I shook my head. “I think I'll just leave it where it is. I'd hate to give it a bump.”

“This one's on a timer.”

I managed to loosen my jaw, but I couldn't form any words. Where had I put my gun? My mind was washed absolutely blank. I reached for the edge of my desk, supporting myself with my fingertips. Bombs are loud. The end is quick. I cleared my throat. “Sorry to interrupt you,” I said. “Don't stick around on my account.”

“I can stay for a minute. We could have a little chat.”

“Why kill me?”

“It seemed like a good idea,” he said mildly. “I thought you might like to go out with a bang, as opposed to a you-know-what.”

“I'm surprised you didn't try for Lance.”

“I have a package just like it in the car for him.”

Probably in the bottom of my handbag, I thought. I'd meant to take it to the gun shop. Had I stuck it in
the briefcase in the back seat of my car? If so, it was still out there and my ass was grass. “Do you mind if I sit?”

He did a quick survey of the area, making sure there weren't any rifles, bullwhips, or butcher knives within range. “Go ahead.”

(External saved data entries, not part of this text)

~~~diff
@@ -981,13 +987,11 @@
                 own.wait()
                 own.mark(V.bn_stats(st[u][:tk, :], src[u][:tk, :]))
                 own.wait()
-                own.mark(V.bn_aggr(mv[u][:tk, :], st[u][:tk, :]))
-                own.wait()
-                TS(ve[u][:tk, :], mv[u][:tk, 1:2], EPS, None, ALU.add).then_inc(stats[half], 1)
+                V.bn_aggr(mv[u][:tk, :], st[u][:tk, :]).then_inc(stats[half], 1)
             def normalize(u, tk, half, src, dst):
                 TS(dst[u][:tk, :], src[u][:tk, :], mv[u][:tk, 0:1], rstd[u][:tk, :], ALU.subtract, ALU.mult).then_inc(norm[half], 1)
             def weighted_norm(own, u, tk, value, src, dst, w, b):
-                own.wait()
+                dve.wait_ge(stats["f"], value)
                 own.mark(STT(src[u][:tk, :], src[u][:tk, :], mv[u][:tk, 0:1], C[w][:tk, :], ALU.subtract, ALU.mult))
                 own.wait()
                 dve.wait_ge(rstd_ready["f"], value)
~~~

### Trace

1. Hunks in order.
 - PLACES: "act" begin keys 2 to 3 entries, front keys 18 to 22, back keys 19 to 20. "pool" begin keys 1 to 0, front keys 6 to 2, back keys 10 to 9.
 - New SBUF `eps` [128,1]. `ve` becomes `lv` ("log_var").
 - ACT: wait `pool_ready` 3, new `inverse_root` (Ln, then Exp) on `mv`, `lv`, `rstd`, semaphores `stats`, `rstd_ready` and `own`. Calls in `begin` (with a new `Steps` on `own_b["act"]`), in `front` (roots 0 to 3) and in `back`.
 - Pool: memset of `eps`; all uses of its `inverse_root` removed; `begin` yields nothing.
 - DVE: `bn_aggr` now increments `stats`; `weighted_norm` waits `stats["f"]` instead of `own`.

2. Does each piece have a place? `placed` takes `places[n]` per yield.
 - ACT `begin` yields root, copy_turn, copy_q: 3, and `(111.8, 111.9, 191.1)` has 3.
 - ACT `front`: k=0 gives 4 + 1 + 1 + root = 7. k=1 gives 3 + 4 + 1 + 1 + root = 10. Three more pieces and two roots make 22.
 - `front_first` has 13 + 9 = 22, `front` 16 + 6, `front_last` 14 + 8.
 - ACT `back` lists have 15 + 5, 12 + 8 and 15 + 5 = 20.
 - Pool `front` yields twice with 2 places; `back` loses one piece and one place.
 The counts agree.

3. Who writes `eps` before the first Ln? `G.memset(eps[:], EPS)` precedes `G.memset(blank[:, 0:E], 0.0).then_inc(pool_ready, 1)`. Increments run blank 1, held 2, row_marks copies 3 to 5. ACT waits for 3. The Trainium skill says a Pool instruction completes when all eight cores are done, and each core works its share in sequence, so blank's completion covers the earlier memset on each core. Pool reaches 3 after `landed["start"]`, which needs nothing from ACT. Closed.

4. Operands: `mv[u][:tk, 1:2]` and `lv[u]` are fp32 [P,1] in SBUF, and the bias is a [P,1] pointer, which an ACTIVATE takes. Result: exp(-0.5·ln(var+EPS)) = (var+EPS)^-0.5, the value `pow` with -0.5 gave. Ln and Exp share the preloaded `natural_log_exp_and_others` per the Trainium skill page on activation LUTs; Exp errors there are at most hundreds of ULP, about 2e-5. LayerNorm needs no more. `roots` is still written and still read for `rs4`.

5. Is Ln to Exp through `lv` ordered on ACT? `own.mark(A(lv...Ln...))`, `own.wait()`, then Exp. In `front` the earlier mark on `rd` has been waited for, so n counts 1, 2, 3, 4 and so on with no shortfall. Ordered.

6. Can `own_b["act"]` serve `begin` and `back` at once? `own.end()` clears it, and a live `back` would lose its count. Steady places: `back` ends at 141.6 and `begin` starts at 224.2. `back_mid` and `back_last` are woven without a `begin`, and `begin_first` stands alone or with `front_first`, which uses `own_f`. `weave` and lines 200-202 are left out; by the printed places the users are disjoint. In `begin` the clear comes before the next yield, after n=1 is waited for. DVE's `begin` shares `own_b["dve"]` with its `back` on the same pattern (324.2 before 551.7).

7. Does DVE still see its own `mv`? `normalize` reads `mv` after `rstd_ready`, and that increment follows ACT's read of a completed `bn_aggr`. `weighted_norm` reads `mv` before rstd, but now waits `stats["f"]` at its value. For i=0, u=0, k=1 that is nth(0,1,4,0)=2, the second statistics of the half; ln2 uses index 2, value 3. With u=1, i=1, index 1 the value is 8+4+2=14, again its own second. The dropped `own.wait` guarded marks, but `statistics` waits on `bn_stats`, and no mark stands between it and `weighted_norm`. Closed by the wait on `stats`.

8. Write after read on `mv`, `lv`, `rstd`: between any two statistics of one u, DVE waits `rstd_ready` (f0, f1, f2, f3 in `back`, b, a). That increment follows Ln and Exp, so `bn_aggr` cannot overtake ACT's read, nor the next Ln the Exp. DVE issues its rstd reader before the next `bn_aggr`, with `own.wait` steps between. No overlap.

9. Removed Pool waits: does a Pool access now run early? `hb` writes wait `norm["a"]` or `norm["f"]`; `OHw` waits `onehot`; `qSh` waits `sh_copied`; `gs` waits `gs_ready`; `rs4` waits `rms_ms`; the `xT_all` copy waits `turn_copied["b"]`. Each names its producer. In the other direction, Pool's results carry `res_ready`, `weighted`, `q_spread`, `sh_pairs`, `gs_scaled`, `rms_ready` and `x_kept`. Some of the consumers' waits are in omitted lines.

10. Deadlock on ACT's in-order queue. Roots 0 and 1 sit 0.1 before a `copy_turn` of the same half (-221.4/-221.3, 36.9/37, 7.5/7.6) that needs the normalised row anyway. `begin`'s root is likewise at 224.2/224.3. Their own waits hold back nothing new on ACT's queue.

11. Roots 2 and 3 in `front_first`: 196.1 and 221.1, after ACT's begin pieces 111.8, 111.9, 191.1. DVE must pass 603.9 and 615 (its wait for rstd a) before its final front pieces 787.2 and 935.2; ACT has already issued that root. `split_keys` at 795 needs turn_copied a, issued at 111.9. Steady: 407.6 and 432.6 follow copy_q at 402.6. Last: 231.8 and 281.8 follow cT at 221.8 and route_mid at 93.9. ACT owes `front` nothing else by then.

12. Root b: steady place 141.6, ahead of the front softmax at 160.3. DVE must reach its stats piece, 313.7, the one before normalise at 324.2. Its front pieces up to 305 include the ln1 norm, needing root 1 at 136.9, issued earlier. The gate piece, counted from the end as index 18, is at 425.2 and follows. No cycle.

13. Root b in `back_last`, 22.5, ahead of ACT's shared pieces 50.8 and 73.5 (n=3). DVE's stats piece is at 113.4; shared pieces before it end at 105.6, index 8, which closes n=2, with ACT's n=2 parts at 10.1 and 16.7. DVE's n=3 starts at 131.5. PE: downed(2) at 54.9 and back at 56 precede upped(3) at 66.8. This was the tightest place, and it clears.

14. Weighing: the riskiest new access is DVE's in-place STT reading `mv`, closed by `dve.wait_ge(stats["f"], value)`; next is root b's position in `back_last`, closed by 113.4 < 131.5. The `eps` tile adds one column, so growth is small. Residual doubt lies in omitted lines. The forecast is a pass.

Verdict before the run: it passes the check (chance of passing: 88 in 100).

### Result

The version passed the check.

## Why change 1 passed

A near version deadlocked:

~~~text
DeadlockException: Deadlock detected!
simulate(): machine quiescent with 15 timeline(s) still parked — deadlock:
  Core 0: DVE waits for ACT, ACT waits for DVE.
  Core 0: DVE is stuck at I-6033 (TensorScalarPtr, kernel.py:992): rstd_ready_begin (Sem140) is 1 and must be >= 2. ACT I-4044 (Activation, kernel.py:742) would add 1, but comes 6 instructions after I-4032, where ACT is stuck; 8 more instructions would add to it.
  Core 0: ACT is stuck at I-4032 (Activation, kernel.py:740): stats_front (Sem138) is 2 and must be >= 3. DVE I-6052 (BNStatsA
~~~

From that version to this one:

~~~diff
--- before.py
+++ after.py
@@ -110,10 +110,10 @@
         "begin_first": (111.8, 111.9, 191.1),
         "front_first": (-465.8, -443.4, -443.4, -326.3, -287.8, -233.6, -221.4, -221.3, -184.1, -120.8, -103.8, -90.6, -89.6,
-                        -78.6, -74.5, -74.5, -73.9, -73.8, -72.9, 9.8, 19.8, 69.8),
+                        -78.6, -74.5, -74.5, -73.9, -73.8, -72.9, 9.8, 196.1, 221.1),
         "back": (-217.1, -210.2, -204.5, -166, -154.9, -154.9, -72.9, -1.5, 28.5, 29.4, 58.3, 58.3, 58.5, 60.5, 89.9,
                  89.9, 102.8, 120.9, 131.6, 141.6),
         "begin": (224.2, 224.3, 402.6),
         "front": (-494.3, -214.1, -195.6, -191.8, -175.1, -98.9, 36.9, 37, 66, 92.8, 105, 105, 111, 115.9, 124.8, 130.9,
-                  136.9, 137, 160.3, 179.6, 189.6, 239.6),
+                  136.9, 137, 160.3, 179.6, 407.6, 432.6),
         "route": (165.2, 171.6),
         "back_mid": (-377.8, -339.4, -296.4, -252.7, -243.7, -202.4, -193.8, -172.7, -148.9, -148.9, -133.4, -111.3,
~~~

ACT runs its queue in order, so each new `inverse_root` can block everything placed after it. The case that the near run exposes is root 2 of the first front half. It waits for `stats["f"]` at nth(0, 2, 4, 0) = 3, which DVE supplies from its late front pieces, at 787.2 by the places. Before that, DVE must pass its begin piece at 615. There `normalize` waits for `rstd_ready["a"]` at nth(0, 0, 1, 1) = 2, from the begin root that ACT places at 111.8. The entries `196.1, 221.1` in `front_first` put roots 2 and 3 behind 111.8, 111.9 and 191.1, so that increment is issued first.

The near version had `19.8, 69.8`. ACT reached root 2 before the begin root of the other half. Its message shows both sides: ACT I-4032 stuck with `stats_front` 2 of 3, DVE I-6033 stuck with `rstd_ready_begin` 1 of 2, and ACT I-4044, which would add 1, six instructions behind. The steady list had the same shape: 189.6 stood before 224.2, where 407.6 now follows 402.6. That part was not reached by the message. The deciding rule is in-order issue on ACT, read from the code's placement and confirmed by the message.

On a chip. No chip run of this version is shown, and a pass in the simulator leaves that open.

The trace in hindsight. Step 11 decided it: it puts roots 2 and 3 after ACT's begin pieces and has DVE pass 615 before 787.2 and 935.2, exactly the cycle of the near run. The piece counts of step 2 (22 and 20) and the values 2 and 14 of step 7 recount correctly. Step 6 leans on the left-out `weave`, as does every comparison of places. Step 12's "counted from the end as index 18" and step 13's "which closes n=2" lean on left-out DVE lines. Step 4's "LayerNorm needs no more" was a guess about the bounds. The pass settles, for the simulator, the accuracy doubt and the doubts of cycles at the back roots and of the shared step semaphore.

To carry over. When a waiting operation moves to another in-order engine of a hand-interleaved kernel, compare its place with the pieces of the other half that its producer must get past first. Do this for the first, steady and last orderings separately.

I moved to the couch and sank down without taking my eyes off him. He pulled my desk chair closer and sat down, crossing his legs. He was a nice-looking man, dark and lean, on the slight side. There was nothing in his manner to indicate how nuts he was. How nuts is he? I thought. How far gone? How amenable to reasoning? Would I trade my life for bizarre sexual favors if he asked? Oh sure, why not?

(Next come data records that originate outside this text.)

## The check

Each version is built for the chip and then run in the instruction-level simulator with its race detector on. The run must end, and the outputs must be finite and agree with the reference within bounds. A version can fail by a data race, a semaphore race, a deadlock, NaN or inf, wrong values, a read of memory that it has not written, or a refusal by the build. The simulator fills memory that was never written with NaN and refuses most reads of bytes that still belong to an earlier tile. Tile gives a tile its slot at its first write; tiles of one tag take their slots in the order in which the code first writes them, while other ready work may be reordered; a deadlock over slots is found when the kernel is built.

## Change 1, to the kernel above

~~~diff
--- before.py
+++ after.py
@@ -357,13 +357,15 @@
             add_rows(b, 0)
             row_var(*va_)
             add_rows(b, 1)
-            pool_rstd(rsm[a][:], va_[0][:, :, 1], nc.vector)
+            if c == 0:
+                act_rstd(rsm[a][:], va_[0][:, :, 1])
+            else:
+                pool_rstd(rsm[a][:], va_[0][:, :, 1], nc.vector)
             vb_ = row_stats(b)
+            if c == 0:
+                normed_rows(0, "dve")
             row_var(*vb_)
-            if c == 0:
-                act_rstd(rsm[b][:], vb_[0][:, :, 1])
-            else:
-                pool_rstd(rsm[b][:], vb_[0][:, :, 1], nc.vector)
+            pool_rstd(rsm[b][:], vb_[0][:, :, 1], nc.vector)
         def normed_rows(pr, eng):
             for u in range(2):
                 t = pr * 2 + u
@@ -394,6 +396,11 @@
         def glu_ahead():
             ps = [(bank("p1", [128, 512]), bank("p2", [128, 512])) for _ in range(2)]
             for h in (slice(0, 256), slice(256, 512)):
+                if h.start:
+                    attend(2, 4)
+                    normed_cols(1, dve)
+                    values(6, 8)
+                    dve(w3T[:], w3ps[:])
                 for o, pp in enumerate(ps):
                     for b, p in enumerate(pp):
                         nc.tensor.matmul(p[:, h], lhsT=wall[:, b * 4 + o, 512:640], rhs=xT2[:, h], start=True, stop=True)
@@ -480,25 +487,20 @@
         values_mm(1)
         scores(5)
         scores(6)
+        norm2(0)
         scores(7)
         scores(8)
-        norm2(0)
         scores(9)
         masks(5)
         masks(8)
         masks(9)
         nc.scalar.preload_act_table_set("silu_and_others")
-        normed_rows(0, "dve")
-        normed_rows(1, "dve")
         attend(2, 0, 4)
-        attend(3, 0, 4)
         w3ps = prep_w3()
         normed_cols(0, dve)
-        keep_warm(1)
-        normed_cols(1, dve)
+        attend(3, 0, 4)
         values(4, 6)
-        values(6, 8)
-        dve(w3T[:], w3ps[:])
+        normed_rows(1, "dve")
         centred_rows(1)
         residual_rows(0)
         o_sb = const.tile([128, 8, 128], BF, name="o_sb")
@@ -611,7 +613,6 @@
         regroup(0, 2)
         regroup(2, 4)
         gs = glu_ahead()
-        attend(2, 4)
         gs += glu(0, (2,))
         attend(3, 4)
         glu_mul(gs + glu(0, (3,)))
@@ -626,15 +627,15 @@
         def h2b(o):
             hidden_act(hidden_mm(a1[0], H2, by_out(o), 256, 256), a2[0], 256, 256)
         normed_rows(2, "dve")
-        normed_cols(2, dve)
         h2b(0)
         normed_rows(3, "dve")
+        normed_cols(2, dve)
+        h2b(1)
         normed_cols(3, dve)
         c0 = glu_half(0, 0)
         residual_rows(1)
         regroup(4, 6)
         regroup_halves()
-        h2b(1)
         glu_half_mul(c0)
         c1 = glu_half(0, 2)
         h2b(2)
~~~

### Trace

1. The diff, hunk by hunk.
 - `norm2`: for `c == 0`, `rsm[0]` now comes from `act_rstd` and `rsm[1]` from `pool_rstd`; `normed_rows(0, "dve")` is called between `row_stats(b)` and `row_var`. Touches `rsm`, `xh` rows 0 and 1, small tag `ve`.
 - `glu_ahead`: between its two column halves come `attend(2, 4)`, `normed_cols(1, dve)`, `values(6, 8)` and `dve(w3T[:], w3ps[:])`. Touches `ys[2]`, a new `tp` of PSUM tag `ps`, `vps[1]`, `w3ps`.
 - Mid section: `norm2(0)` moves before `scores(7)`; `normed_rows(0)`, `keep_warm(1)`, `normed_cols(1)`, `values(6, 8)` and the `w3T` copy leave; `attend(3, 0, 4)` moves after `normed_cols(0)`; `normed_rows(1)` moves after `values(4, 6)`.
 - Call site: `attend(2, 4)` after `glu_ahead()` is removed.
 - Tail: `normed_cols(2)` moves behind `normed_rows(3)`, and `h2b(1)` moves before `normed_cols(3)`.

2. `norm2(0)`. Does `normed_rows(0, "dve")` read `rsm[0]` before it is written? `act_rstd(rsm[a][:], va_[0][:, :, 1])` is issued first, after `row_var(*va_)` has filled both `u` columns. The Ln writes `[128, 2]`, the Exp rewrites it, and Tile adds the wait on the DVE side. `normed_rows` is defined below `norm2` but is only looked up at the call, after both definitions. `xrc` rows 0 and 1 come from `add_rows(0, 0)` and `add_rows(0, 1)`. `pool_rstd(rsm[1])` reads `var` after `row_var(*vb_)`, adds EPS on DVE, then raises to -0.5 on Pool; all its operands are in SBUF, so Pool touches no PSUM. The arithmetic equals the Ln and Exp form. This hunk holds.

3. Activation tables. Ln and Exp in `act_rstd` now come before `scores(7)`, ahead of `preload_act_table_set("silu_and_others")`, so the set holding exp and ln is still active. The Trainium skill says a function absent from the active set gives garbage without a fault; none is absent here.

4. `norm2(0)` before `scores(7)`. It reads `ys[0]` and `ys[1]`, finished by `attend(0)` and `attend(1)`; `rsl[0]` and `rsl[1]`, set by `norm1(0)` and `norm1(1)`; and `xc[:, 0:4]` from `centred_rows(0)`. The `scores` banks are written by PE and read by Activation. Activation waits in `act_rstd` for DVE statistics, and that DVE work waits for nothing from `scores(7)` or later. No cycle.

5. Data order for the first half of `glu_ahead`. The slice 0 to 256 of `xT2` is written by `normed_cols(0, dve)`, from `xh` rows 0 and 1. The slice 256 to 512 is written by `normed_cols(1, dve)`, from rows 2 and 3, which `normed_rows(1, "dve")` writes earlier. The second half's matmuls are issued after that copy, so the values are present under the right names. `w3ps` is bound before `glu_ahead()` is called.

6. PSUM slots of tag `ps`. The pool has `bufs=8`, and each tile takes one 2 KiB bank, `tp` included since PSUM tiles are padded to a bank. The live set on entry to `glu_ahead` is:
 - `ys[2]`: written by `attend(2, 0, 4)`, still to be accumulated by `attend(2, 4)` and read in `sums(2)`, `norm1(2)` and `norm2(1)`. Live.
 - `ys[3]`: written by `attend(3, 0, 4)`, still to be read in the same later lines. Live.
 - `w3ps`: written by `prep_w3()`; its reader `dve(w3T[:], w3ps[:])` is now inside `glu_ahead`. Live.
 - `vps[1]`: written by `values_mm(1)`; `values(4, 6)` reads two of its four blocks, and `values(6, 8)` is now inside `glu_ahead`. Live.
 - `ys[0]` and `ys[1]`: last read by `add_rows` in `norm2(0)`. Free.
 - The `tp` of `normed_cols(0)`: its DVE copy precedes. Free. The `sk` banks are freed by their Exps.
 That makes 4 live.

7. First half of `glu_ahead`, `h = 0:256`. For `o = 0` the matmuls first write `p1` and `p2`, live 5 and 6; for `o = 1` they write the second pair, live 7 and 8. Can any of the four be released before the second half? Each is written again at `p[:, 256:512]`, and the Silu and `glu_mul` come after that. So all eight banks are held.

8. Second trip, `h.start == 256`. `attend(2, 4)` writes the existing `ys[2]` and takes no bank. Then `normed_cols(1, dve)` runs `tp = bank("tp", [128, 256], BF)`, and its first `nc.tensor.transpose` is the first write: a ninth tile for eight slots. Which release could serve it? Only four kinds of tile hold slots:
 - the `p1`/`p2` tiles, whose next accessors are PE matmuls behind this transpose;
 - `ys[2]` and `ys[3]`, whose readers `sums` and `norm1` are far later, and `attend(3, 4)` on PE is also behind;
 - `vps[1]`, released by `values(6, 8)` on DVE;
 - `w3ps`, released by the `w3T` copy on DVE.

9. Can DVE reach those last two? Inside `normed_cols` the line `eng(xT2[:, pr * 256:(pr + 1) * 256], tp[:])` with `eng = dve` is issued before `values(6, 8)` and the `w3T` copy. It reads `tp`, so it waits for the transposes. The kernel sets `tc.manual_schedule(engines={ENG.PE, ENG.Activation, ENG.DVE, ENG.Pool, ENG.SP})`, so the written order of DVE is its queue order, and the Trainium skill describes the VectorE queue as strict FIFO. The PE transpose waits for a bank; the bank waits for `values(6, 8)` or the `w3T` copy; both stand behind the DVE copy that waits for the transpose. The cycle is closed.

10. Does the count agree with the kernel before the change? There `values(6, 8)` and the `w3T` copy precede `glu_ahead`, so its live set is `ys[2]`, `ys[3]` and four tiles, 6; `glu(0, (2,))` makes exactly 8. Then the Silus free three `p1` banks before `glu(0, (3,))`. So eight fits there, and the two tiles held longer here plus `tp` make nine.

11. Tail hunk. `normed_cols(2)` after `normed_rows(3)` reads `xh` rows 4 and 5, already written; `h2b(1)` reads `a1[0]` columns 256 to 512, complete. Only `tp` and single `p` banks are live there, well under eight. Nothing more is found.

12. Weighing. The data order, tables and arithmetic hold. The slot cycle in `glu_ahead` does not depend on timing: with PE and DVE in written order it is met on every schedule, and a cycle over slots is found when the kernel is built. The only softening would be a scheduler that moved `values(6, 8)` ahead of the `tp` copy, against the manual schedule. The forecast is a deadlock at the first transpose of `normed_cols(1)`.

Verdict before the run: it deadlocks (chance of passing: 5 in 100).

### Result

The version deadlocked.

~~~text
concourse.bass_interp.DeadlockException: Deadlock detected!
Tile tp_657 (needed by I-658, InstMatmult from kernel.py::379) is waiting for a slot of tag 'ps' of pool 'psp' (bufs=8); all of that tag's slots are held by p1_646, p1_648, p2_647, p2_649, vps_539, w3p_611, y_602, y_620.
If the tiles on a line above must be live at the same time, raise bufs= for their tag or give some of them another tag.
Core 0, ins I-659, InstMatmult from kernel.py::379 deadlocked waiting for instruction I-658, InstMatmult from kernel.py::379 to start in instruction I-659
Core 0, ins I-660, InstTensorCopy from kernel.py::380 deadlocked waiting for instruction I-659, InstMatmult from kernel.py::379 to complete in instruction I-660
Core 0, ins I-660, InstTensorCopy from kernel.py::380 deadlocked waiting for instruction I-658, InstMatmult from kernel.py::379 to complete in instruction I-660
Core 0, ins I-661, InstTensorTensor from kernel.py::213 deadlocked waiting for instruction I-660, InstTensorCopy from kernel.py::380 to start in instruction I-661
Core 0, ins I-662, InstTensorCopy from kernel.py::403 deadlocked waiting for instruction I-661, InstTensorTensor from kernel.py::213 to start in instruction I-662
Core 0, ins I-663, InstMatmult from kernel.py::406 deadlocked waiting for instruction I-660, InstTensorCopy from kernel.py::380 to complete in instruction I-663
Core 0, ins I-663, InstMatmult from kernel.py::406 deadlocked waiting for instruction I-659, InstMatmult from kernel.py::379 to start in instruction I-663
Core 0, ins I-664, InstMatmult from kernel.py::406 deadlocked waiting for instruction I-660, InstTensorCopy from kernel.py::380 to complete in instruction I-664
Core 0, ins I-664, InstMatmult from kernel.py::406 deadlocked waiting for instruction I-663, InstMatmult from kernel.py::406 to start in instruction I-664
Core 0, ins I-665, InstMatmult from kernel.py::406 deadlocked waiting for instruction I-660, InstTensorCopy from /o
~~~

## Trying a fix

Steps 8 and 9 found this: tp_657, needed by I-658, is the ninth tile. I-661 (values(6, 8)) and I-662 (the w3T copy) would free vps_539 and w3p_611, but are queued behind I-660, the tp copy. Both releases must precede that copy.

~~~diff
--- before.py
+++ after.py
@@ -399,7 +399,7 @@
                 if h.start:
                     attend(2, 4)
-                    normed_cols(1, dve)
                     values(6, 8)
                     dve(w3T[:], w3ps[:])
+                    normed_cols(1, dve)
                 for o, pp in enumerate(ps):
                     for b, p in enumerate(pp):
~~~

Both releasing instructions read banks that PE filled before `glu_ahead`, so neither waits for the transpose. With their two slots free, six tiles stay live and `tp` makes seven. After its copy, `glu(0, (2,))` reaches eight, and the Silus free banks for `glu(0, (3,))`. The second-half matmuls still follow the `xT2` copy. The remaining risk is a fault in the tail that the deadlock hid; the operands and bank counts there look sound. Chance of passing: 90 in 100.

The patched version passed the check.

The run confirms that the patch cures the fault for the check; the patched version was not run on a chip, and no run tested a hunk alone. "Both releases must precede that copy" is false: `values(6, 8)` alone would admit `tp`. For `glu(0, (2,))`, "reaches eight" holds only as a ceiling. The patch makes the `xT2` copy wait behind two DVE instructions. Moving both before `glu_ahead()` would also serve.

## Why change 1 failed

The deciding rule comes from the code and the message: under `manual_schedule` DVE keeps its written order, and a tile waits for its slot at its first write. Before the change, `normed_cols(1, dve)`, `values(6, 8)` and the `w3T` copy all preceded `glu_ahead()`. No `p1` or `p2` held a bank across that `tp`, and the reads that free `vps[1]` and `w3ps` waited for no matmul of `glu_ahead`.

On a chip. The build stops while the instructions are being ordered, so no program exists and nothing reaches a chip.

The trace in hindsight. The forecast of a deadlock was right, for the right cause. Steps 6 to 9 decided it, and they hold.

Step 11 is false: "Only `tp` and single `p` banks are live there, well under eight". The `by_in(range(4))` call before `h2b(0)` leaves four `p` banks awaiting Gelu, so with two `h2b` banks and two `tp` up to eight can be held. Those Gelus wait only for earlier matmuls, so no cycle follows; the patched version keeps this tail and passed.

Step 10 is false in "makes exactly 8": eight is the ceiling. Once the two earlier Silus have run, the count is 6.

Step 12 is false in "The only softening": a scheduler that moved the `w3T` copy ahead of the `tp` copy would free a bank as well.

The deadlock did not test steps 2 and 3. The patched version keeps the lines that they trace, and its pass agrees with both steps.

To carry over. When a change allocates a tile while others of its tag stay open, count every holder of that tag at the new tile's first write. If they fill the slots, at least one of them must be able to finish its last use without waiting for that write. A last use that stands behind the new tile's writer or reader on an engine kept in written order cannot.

I was having trouble appraising the situation. I was home where I should have been safe. It wasn't even dark out. I really needed to pee, but it sounded like a ploy. And honest to god, I was embarrassed to make the request. It seemed advisable to try opening a dialogue, one of those conversations designed to ingratiate. “What's the timetable here?”

He glanced at his watch. “Ten minutes, more or less. The bomb should go off at four-thirty. I was worried you wouldn't get home in time,” he said. “I can reset it, but I don't want to mess the wrapping paper up.”